▸ **What you should do**
Repeat the entries below exactly. Begin with the first line and end with the line that contains "of a number.".

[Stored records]

# # #

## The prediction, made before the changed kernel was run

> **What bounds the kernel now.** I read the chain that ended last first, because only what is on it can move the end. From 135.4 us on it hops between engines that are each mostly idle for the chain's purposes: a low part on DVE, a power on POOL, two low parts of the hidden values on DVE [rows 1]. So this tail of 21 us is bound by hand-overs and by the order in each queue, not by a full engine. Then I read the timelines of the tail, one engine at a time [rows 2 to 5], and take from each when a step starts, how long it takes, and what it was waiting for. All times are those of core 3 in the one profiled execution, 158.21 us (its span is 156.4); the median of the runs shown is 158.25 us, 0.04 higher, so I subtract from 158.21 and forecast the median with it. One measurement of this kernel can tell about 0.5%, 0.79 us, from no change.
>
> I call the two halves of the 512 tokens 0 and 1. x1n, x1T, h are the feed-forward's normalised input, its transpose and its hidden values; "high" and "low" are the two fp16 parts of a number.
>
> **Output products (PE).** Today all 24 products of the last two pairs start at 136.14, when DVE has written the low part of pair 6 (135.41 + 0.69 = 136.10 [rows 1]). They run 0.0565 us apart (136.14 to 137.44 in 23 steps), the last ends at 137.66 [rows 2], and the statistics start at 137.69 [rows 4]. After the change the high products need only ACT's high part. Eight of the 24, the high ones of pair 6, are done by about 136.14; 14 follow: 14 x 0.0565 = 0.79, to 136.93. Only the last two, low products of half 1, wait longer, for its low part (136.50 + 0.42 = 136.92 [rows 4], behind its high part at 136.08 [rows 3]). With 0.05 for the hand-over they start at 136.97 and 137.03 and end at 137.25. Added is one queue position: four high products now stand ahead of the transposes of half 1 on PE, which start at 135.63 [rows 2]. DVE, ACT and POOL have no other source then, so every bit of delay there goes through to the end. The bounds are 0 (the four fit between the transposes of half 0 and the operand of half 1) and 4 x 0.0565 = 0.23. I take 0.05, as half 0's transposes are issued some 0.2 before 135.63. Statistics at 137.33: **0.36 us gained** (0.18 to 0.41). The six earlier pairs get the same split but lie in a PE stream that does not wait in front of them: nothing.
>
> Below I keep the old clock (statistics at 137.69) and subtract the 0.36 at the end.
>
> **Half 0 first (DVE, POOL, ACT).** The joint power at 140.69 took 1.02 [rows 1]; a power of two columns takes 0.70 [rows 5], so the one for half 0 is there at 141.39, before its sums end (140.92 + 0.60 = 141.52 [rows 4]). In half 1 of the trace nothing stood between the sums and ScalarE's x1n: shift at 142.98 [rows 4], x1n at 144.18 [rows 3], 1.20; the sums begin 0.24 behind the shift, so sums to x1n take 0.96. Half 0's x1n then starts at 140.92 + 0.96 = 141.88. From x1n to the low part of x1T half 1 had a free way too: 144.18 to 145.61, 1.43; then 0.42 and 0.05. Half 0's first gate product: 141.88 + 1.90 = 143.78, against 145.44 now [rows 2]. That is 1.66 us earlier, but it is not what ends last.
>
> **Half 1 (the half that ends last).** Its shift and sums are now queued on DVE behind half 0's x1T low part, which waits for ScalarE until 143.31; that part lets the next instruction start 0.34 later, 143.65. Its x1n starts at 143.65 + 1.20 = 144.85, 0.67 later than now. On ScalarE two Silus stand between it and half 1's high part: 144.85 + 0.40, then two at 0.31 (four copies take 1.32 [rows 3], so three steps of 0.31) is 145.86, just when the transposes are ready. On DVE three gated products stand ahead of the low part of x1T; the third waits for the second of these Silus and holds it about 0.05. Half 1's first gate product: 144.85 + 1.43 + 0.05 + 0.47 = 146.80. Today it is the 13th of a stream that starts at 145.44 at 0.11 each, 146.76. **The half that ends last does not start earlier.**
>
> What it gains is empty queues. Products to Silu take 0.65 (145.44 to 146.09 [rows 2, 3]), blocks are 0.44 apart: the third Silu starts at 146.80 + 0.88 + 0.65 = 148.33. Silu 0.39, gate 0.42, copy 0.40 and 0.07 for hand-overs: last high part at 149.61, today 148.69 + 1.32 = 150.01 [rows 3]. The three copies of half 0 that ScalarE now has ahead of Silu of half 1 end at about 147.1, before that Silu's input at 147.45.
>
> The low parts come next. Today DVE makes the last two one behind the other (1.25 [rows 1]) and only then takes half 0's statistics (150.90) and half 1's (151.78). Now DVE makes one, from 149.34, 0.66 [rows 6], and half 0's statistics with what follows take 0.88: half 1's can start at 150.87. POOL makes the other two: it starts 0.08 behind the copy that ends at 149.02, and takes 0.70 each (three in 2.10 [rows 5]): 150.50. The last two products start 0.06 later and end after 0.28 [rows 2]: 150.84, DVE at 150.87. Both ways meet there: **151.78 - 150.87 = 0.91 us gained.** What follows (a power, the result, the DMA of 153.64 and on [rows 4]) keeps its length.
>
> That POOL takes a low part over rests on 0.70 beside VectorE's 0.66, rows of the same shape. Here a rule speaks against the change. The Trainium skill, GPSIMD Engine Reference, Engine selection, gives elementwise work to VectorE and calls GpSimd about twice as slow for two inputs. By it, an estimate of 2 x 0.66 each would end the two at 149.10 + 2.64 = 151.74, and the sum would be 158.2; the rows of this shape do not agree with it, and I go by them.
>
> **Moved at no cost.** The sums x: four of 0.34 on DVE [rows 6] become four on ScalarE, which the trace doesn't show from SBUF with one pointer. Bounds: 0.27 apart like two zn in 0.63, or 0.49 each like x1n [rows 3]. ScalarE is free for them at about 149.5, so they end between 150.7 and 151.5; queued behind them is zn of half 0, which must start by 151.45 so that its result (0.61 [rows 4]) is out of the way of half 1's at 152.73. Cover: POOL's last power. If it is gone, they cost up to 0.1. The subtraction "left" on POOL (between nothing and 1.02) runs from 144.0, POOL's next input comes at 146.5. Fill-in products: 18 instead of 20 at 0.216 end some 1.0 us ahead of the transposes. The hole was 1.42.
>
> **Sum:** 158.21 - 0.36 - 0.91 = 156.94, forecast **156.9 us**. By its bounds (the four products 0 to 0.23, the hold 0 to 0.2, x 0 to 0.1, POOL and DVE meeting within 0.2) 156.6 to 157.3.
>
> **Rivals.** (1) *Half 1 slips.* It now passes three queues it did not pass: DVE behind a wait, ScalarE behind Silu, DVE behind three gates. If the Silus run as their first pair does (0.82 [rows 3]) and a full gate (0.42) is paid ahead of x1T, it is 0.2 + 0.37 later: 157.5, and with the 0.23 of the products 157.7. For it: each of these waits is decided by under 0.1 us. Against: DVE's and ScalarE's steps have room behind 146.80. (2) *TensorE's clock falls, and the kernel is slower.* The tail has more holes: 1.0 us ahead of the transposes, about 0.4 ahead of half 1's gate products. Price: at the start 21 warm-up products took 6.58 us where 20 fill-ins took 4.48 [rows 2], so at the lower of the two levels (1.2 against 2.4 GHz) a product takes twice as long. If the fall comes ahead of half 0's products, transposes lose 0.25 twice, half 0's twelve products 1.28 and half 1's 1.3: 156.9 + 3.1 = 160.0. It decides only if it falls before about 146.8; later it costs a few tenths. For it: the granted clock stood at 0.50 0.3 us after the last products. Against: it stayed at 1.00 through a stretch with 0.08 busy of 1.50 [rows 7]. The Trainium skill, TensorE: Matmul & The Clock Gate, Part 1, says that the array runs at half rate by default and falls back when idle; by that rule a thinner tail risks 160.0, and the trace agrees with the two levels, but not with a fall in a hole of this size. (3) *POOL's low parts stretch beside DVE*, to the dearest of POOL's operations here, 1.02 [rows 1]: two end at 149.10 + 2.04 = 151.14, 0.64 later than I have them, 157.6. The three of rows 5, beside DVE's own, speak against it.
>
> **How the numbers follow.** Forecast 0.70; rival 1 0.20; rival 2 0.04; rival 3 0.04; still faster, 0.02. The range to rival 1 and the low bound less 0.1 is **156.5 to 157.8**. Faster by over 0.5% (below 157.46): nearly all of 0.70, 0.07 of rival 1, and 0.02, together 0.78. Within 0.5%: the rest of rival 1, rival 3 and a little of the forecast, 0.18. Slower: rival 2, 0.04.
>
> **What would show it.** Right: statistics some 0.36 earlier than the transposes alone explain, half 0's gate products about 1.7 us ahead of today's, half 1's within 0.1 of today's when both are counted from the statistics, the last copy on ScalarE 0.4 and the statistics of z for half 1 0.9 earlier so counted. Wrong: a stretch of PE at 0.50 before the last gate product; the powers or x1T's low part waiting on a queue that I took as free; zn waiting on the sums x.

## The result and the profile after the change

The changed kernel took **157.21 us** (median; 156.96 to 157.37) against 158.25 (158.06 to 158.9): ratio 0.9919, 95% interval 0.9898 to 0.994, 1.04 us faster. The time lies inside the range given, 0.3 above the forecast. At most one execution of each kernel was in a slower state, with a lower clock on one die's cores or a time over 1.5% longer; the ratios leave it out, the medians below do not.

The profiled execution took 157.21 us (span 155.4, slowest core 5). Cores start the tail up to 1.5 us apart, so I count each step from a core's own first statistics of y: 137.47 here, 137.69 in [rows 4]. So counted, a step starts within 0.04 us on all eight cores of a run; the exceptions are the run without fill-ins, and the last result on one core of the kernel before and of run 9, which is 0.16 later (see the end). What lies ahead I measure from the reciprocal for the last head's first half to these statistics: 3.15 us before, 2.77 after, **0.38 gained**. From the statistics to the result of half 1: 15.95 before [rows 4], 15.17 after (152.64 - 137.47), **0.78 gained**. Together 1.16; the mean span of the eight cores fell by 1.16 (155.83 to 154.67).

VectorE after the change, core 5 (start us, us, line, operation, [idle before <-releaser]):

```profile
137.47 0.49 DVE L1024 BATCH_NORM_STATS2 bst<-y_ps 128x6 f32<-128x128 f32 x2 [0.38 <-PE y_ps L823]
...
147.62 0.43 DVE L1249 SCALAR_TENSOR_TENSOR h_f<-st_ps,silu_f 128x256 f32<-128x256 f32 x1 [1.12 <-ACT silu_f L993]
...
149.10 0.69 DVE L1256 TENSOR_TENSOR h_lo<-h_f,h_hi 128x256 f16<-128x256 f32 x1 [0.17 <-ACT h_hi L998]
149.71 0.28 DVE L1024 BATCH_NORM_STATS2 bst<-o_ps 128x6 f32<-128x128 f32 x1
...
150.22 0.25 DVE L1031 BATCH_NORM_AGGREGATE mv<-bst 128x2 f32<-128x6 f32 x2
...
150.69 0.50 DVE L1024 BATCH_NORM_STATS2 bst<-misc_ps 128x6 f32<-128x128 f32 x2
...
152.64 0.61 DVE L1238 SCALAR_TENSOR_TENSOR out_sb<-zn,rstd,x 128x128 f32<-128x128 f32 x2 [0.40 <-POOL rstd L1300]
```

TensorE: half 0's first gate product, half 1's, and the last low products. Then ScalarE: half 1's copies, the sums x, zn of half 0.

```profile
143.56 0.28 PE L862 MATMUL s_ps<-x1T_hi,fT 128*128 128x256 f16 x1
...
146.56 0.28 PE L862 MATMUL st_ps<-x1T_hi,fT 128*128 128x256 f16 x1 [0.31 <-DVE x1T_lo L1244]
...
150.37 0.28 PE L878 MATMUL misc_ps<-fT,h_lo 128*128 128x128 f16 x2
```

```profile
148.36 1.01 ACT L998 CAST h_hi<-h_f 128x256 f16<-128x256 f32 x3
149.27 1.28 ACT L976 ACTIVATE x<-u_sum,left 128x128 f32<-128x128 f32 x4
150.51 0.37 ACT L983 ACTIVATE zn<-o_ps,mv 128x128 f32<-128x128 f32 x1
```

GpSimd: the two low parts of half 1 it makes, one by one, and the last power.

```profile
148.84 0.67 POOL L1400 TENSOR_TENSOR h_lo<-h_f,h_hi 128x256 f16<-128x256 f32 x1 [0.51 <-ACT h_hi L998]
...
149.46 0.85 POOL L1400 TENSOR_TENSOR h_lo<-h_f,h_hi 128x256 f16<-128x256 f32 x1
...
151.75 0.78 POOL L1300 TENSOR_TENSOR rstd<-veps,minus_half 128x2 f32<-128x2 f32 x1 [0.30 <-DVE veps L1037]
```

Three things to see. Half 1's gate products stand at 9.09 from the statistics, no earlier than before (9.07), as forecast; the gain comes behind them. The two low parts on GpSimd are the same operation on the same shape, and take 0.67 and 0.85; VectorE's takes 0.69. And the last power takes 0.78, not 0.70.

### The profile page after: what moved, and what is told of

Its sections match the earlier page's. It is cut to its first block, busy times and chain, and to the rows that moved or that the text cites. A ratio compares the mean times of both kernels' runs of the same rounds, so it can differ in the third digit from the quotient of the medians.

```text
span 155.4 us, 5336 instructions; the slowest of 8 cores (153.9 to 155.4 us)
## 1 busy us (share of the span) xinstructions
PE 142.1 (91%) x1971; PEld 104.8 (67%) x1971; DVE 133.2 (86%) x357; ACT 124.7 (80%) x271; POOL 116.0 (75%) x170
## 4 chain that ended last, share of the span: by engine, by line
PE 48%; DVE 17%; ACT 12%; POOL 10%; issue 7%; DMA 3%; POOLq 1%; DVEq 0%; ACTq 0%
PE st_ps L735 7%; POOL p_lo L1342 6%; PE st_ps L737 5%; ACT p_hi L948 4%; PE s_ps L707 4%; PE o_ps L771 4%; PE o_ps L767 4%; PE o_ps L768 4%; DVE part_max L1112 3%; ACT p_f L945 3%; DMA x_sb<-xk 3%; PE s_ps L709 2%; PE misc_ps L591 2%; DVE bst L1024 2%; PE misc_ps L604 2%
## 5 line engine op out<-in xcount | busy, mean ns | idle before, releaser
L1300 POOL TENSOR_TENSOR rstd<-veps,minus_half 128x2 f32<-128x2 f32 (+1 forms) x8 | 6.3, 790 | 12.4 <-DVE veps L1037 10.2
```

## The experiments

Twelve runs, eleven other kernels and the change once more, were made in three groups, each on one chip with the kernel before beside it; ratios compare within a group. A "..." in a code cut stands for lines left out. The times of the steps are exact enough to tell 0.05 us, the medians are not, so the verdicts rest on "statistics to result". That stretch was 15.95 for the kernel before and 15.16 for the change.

# # #

▸ **Your solution**
## The prediction, made before the changed kernel was run

> **What bounds the kernel now.** I read the chain that ended last first, because only what is on it can move the end. From 135.4 us on it hops between engines that are each mostly idle for the chain's purposes: a low part on DVE, a power on POOL, two low parts of the hidden values on DVE [rows 1]. So this tail of 21 us is bound by hand-overs and by the order in each queue, not by a full engine. Then I read the timelines of the tail, one engine at a time [rows 2 to 5], and take from each when a step starts, how long it takes, and what it was waiting for. All times are those of core 3 in the one profiled execution, 158.21 us (its span is 156.4); the median of the runs shown is 158.25 us, 0.04 higher, so I subtract from 158.21 and forecast the median with it. One measurement of this kernel can tell about 0.5%, 0.79 us, from no change.
>
> I call the two halves of the 512 tokens 0 and 1. x1n, x1T, h are the feed-forward's normalised input, its transpose and its hidden values; "high" and "low" are the two fp16 parts of a number.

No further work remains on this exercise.